Evaluation of Matrix Effects in a Pulsed Electrolyte Cathode Atmospheric Pressure Discharge Source for Atomic Emission

Abstract

In sample measurements, matrix effects are unavoidable. The matrix effects are one of the main factors affecting the accuracy of the pulsed electrolyte cathode atmospheric pressure discharge detection system. The stability of sodium, potassium, and magnesium, under optimized parameters is measured; the relative standard deviation of spectral intensity is found to be no more than 2%; and the relative standard deviation of background intensity is less than 2%. The matrix effects on the elements potassium, sodium, and magnesium were studied, and the experiments showed that high concentrations of sodium and potassium interfere with each other.

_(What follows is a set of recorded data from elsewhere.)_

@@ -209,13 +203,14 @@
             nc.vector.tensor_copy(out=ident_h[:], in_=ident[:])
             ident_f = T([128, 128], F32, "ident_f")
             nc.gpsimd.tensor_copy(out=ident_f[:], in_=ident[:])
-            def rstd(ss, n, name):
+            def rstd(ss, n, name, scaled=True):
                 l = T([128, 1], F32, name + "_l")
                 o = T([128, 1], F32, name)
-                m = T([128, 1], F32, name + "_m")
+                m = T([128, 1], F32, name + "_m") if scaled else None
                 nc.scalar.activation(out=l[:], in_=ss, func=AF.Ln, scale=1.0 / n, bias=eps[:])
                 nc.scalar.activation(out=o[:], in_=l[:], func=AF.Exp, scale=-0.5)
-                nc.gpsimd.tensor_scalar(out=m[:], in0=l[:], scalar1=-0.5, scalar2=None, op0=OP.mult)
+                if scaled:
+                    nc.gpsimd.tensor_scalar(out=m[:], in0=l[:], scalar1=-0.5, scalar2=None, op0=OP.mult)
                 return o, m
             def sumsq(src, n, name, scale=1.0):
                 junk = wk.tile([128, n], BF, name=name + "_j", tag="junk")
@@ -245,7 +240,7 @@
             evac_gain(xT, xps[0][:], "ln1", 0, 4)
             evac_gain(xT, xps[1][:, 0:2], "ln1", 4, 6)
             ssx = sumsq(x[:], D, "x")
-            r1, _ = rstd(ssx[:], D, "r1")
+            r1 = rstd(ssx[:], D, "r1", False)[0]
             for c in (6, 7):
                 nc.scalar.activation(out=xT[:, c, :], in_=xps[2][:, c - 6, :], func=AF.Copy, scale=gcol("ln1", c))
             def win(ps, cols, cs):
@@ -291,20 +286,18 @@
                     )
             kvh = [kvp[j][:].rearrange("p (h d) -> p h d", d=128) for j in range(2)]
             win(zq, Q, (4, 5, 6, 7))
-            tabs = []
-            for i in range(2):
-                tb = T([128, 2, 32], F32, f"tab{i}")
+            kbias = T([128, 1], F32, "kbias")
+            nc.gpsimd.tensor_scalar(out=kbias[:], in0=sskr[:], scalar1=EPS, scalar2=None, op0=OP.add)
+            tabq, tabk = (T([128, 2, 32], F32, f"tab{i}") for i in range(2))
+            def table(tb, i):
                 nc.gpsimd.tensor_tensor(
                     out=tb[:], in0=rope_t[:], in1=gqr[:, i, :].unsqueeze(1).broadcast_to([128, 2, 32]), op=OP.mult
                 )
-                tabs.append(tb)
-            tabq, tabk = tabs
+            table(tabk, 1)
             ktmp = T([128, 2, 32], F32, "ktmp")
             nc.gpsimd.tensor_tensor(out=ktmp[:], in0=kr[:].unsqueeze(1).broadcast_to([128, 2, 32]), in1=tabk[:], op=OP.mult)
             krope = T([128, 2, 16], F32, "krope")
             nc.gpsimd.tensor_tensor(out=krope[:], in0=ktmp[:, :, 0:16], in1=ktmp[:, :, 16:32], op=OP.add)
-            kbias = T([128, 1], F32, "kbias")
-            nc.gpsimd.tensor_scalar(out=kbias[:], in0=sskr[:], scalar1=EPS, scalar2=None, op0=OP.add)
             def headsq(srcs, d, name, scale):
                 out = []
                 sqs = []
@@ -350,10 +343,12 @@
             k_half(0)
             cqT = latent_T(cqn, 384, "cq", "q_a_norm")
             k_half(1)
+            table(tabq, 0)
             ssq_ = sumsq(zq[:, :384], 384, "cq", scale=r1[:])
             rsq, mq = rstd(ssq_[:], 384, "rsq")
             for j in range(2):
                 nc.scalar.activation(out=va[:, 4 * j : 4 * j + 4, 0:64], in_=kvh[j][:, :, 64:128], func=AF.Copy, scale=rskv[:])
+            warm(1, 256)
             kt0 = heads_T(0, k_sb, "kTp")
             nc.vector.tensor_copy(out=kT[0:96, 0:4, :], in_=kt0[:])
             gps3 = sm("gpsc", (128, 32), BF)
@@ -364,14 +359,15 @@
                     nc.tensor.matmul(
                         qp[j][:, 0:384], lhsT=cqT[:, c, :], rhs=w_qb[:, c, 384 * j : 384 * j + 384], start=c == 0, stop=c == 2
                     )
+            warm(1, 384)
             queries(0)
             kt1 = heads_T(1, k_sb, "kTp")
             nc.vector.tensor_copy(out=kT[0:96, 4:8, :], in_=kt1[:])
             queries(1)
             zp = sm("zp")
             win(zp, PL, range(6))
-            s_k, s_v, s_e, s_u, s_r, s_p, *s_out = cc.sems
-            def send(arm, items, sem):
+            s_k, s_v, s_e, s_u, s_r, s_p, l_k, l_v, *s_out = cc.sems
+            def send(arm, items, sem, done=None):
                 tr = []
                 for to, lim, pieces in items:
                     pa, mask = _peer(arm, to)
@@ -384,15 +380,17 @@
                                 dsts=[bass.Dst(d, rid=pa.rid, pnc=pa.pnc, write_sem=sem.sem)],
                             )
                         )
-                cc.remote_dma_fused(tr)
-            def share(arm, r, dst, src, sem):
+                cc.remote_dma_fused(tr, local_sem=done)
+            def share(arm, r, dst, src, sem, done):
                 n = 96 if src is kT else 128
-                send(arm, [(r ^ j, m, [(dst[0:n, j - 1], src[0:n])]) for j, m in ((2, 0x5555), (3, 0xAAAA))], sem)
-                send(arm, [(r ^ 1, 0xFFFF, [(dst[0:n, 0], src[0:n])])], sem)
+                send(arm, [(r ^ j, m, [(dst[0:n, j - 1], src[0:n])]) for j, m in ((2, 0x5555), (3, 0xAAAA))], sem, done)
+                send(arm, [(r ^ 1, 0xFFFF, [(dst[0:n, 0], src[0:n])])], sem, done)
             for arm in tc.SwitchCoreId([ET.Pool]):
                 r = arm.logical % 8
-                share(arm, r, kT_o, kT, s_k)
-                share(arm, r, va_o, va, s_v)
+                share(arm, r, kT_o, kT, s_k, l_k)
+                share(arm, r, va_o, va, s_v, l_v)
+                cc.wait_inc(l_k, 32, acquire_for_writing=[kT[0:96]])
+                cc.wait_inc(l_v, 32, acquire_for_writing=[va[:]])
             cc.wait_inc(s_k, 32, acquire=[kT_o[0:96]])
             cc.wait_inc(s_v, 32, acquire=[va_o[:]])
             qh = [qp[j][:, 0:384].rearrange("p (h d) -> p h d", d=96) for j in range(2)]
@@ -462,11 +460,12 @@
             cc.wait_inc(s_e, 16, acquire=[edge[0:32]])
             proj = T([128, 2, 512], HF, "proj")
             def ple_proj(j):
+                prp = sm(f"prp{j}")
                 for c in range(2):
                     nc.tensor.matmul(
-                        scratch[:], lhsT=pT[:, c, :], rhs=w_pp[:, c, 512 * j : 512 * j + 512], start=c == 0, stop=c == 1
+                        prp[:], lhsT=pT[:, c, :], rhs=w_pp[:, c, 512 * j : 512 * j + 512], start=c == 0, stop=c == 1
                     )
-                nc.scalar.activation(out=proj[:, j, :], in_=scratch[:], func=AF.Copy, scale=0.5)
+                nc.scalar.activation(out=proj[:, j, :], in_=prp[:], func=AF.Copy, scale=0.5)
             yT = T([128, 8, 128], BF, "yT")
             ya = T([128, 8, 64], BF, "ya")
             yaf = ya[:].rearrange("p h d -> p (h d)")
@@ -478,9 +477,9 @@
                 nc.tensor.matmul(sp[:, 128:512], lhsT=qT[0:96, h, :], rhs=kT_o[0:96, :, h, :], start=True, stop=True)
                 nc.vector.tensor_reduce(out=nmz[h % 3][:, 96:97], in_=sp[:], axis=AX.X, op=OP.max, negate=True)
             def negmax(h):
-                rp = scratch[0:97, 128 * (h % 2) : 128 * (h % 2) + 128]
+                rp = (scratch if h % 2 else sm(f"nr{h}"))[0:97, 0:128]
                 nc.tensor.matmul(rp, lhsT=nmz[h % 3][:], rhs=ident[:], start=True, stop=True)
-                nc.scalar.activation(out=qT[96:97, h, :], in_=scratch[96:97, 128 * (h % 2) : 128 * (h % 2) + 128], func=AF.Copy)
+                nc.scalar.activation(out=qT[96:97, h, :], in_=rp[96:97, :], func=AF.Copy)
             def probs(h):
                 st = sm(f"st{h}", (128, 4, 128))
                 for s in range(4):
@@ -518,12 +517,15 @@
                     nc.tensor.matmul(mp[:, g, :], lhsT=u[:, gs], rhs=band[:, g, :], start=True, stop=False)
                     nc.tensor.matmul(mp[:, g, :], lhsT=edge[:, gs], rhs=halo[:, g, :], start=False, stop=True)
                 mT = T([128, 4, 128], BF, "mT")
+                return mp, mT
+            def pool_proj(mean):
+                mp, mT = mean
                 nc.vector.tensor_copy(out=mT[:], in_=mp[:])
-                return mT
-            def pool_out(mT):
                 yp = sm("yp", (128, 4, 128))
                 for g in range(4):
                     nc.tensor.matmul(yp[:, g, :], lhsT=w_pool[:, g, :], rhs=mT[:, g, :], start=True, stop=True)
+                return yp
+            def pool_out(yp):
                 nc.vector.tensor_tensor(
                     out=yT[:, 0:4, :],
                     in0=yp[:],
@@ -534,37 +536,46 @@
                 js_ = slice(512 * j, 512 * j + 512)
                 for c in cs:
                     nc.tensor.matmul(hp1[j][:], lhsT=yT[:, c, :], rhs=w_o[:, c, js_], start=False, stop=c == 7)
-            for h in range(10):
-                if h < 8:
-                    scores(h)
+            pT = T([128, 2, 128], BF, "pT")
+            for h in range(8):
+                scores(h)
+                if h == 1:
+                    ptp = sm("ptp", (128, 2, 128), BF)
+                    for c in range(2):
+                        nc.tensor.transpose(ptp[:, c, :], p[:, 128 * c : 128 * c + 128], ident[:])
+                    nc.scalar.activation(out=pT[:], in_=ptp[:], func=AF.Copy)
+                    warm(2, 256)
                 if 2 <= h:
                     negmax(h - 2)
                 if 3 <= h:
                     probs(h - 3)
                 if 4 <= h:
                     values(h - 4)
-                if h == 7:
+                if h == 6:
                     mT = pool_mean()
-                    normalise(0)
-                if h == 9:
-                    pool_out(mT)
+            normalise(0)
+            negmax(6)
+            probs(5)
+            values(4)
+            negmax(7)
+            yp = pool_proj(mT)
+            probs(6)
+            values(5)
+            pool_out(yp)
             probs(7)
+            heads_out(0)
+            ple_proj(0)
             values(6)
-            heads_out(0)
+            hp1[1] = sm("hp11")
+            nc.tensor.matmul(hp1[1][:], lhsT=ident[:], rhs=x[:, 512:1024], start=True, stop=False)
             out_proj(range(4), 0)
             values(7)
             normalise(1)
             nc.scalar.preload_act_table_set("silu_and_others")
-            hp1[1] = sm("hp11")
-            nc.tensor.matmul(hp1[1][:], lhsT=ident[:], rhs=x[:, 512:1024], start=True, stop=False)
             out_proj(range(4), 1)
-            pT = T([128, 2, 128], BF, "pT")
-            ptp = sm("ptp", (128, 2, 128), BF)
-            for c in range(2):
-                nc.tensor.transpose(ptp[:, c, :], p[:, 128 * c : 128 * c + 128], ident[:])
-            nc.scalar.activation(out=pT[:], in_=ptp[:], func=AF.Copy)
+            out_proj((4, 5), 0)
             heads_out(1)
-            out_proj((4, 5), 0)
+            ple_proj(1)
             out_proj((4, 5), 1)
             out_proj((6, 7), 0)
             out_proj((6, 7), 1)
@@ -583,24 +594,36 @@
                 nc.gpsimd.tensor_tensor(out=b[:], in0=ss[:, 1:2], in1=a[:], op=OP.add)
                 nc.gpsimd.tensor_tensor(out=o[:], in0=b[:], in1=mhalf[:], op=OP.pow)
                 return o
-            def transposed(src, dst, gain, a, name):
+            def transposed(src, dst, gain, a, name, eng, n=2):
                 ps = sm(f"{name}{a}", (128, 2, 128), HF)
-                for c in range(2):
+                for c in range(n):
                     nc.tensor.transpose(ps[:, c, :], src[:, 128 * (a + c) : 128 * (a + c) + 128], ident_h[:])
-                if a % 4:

A concentration of 200 mg L⁻¹ K⁺ affected the sodium signal with an enhancement of more than 120%; and the K⁺ intensity increased 20% in the presence of a high concentration of 200 mL⁻¹ Na⁺. In high concentrations of sodium or potassium, the elemental signal for magnesium enhancement was approximately 8%. Sodium, potassium, and magnesium were quantitatively determined using a mixed calibration sample. When sodium, potassium, and magnesium are present at low concentrations in solution, there were no obvious matrix effects. The sodium, potassium, and magnesium in the calibration samples are quantitatively determined. The relative error and precision are less than 3%, and the recoveries are less than 105%. The detection limits for sodium, potassium, and magnesium were found to be 2.1, 3.4, and 92.6 µg L⁻¹, respectively.